Research

 Strategic Conformity in Affiliate Marketing (with Itay Fainmesser). Under review at Marketing Science. PDF

Affiliate marketing is a prevalent performance-based marketing model in which retail platforms offer individuals to register as their affiliates and receive access to unique affiliate links---links that allow tracking by the retailer. Commonly, retailers compensate their affiliates per click and/or per purchase. Our results show that by choosing its affiliate compensation model, a retailer can affect the equilibrium in the market for recommendations in a way that has significant implications for consumer surplus, affiliates' revenues, aggregate welfare, and, ultimately, the retailer's profits.

Interestingly, pay-per-click incentives create a conflict of interest between affiliates and consumers. On the one hand, consumer surplus is maximized under recommendation conformity, i.e., convergence of affiliates' recommendations on a single product. On the other hand, affiliates achieve the highest aggregate payoffs by minimizing or maximizing recommendation conformity under pay-per-click and pay-per-purchase, respectively. Surprisingly, especially when both consumers and affiliates prefer recommendation conformity, a conformity equilibrium may not exist.
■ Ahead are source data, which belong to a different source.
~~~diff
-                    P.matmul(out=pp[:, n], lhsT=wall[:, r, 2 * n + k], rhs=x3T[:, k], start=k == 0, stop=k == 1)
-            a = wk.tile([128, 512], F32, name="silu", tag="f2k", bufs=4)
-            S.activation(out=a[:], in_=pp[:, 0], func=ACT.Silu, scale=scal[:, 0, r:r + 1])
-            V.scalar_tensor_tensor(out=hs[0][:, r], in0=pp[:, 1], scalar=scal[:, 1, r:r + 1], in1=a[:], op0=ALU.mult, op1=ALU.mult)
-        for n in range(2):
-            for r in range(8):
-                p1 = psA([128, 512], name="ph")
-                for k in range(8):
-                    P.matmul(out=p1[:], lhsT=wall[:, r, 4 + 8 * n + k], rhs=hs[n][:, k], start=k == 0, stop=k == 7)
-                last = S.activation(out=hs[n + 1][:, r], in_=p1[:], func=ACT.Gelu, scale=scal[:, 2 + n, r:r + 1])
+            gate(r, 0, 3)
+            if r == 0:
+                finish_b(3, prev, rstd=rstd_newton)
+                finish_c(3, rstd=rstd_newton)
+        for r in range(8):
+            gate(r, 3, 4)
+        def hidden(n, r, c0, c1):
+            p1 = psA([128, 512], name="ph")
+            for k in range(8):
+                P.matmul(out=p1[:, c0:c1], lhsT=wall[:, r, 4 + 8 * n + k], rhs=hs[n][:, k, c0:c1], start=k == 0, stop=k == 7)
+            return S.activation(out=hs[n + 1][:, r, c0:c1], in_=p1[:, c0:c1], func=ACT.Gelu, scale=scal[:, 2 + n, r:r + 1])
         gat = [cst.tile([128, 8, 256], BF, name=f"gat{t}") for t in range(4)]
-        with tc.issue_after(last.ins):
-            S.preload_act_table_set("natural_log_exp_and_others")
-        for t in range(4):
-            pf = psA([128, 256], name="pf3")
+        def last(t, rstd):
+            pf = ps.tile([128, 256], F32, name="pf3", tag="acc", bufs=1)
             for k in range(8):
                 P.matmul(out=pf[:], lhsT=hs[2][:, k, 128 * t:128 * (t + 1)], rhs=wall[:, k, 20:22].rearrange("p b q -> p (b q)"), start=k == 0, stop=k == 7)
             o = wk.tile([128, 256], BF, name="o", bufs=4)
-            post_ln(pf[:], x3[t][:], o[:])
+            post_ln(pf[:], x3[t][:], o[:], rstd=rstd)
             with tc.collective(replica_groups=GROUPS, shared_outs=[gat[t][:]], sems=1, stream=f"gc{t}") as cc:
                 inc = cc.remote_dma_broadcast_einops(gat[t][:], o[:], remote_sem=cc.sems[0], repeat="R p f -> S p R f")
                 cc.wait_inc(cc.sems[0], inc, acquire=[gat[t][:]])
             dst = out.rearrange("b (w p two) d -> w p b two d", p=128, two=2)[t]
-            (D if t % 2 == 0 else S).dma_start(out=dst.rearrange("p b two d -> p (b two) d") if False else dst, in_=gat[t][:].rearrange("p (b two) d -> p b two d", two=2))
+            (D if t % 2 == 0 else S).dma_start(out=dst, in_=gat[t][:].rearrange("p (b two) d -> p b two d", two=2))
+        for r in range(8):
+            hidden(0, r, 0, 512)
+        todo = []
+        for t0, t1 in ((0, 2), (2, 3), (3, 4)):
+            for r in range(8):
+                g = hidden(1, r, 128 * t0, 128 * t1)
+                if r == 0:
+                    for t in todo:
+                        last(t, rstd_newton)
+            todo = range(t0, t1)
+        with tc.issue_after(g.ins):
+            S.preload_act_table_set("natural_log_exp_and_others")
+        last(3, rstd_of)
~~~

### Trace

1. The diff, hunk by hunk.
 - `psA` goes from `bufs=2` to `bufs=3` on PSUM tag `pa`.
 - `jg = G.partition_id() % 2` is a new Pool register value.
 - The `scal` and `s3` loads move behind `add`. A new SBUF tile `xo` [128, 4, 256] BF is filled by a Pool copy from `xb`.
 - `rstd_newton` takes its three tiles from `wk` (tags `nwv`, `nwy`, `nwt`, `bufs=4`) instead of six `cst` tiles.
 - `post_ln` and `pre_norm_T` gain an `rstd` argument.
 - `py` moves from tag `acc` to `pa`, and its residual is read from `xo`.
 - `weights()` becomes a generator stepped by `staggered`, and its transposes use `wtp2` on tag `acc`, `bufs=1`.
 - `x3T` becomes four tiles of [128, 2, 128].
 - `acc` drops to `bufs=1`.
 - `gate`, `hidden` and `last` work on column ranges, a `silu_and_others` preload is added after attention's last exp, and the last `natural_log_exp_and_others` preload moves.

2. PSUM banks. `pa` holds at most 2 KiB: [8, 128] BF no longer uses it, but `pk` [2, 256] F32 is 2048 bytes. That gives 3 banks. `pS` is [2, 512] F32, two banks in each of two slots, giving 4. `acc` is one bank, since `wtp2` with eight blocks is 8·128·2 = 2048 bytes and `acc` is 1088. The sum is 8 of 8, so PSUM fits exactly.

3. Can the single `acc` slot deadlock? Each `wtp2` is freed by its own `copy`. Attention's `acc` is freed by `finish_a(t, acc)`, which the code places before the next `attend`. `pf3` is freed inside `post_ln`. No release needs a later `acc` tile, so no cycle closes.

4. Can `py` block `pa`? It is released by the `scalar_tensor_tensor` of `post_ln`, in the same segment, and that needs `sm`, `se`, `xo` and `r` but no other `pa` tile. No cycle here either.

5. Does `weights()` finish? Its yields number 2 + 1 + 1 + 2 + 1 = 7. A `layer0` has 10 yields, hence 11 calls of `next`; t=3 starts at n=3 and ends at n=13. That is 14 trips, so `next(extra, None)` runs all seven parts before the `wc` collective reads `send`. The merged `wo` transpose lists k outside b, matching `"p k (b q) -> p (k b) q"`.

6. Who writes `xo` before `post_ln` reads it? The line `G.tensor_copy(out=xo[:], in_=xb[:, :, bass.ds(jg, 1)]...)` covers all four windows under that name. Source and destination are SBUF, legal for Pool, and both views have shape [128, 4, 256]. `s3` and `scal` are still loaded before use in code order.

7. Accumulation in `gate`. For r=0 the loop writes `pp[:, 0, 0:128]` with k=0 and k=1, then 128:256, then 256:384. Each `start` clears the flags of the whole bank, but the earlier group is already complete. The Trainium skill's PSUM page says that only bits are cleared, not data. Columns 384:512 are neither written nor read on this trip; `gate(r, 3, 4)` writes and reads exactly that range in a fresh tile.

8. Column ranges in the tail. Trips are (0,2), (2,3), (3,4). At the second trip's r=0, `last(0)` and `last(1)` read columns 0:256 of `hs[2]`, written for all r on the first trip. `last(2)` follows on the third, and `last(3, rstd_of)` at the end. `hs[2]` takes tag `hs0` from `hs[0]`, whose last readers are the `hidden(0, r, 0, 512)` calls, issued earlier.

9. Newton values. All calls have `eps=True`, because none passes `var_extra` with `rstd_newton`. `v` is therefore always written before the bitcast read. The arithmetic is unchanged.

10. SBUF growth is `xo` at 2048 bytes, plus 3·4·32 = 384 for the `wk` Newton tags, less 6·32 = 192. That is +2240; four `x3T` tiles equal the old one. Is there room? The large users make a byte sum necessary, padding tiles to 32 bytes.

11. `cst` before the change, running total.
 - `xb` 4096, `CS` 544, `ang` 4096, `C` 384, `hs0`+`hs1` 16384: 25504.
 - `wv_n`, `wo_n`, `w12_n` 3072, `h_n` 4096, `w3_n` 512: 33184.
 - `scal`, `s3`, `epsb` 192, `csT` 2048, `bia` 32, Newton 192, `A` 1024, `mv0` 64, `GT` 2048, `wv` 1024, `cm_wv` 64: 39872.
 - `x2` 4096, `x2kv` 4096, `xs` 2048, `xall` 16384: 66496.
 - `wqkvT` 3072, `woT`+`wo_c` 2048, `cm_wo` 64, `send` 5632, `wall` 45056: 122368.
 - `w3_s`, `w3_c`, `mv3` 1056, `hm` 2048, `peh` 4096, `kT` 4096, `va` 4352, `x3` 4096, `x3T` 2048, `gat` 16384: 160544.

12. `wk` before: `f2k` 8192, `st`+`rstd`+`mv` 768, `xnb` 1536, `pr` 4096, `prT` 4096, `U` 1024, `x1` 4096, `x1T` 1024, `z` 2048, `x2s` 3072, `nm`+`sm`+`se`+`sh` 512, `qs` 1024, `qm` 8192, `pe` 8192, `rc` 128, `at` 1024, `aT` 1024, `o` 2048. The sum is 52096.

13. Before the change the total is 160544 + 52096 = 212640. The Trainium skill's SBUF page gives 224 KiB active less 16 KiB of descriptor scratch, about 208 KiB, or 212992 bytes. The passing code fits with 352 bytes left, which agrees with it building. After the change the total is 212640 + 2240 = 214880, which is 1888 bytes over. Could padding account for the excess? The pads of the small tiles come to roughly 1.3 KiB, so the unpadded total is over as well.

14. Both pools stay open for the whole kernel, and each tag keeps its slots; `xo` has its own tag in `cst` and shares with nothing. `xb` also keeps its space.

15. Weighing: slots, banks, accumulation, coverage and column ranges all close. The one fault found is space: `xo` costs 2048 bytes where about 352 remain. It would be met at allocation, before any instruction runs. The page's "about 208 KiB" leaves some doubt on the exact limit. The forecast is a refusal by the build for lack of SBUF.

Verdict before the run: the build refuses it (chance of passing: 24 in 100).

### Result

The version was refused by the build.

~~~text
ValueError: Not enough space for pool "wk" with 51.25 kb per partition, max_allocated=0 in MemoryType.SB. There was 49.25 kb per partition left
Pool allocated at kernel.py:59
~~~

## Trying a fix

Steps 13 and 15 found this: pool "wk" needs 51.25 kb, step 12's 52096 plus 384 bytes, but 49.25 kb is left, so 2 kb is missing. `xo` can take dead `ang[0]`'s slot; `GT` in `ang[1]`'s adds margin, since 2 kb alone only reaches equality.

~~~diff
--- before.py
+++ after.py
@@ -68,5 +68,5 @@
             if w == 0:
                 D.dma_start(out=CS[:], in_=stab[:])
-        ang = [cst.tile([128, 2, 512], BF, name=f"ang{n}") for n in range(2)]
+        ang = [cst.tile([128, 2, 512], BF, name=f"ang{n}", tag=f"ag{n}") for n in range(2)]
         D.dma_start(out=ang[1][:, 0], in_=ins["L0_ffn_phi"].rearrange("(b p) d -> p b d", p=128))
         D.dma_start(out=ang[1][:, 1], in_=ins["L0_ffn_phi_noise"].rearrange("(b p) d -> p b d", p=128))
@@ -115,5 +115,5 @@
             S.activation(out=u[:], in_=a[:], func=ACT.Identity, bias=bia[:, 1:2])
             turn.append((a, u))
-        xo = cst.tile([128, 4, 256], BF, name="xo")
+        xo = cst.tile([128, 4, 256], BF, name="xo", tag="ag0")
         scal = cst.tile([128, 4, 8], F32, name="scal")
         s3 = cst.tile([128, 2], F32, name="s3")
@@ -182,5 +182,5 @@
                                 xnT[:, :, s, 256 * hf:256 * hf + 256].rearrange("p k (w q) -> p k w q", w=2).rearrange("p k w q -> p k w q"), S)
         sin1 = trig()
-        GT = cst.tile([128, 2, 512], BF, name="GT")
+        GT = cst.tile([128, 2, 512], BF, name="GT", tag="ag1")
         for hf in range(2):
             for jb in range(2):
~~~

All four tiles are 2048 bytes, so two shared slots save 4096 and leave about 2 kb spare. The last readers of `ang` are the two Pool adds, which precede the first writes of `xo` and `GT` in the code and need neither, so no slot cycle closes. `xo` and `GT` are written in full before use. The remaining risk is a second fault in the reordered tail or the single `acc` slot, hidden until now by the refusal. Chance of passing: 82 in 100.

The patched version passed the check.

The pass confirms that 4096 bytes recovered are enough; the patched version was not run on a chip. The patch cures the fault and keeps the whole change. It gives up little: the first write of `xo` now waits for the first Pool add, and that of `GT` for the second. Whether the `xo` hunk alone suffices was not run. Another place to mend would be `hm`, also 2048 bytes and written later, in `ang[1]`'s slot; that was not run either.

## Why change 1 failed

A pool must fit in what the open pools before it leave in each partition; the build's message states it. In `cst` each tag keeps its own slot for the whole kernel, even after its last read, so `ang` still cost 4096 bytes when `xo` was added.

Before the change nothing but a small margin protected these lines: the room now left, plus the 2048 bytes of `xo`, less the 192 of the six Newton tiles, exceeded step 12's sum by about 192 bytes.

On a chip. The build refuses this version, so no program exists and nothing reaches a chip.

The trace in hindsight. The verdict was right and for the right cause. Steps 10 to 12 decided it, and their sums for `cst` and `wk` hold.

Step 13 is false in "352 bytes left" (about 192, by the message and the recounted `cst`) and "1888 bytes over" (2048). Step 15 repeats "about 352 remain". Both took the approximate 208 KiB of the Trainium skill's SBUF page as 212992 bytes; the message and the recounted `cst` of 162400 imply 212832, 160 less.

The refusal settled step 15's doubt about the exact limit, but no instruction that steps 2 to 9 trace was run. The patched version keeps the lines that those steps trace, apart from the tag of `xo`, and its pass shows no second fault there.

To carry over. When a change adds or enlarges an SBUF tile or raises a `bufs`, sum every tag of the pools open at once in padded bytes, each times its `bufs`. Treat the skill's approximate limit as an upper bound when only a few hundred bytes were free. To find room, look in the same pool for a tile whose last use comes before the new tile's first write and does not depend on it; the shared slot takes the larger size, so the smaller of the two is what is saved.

In contrast, a non-conformity equilibrium always exists. Consumers' expected search length, affiliates' product information accuracy, and consumers' ability to learn directly about products' qualities also subtly affect the compensation models that admit conformity equilibria. 

Finally, we show that whether a retailer platform prefers a conformity or non-conformity equilibrium (and subsequently whether it will choose the pay-per-click or pay-per-purchase compensation) depends on how well the retailer sells additional products to a consumer who visits its website.
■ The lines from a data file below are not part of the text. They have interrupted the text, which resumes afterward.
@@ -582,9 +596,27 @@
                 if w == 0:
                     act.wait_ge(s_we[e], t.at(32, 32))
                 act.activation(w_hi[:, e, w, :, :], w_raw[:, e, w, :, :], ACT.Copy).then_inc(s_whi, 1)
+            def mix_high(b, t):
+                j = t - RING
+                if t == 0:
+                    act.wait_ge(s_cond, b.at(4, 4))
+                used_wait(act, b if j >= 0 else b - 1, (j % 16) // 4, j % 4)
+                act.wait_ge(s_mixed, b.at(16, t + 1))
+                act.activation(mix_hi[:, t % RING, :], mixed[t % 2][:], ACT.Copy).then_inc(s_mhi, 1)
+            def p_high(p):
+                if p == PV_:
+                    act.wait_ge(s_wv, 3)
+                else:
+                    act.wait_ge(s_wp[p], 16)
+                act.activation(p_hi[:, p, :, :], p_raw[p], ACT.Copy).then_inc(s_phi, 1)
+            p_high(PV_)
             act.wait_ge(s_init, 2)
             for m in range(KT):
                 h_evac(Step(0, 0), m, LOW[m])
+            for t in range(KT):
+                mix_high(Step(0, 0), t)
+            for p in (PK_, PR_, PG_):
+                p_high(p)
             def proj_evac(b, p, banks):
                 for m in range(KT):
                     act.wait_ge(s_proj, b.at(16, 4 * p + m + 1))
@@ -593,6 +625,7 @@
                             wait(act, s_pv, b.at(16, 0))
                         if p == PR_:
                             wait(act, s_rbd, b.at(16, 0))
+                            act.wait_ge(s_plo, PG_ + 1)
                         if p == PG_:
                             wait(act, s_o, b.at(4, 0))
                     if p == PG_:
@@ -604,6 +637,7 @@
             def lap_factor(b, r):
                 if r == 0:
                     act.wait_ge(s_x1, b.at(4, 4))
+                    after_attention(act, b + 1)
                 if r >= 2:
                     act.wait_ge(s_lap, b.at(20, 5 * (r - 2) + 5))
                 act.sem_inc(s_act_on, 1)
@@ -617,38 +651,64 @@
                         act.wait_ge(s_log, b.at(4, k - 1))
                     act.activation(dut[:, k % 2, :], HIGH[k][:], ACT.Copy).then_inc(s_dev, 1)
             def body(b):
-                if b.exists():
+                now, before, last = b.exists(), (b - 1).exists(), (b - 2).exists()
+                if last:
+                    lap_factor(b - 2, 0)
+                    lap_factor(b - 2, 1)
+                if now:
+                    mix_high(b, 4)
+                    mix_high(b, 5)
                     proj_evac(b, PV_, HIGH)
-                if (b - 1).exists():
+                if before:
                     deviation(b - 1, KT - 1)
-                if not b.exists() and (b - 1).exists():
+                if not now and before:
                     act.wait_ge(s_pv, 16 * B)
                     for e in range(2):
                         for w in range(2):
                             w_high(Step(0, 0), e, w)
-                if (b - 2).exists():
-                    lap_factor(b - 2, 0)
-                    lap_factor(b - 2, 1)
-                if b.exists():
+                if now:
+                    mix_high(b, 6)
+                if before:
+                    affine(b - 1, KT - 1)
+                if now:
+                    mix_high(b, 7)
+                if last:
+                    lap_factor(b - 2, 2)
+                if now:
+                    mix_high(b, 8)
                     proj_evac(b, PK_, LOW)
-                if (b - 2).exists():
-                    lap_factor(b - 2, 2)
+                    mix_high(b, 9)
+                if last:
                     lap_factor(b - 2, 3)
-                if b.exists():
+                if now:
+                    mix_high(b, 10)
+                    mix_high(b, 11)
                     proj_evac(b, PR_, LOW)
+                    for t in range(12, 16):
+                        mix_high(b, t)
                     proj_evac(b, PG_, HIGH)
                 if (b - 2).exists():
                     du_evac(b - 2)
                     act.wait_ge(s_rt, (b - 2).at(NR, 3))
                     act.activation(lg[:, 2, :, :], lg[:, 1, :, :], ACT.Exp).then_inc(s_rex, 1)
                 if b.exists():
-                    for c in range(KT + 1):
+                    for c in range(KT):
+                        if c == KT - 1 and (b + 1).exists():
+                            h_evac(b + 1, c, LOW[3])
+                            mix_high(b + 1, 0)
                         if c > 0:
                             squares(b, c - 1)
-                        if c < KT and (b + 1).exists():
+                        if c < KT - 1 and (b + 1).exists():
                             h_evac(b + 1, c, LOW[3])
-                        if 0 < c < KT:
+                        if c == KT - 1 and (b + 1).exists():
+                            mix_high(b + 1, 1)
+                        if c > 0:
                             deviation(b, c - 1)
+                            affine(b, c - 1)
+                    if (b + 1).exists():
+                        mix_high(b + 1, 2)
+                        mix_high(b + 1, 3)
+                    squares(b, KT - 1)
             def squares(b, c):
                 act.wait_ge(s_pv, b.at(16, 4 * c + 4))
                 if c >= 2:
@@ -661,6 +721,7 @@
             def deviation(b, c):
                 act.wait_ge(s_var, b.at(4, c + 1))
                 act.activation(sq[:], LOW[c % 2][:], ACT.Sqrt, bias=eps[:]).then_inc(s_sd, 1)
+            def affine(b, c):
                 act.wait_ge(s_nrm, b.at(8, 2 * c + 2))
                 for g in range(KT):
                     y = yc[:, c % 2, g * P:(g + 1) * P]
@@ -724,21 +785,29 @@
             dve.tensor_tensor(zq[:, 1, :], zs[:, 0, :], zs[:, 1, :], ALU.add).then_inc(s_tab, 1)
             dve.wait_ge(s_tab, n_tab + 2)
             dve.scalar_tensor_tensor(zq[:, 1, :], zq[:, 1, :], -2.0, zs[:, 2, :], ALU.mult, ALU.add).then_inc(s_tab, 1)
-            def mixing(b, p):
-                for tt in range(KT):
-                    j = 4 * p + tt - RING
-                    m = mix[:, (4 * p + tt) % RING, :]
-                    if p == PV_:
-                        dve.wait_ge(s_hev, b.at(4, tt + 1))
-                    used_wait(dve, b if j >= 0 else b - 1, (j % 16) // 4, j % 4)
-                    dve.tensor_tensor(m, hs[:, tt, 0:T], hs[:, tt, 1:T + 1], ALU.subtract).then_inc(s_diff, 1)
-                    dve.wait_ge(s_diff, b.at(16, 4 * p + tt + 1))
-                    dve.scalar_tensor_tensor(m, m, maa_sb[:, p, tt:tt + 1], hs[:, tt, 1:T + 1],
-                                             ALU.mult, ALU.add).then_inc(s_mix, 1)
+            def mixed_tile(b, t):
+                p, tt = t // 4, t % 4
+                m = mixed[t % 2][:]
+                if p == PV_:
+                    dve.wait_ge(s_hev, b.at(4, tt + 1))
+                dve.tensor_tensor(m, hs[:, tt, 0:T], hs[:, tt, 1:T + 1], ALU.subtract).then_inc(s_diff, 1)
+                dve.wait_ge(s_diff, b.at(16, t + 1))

Spoofing for Approval (draft coming soon)  

Ambiguous Expert Communication (with Shubhranshu Singh) Under revision. PDF

In many consulting environments, the expert often assertively recommends the client to take an action but is vague about the probability of that action's outcomes, making the recommendation ambiguous. This paper analytically investigates this phenomenon by incorporating the client's optimism and attitudes toward ambiguity into a strategic communication model. A primitive premise is that a more ambiguous message can lower the expert's communication cost by freeing the expert from further explanations. 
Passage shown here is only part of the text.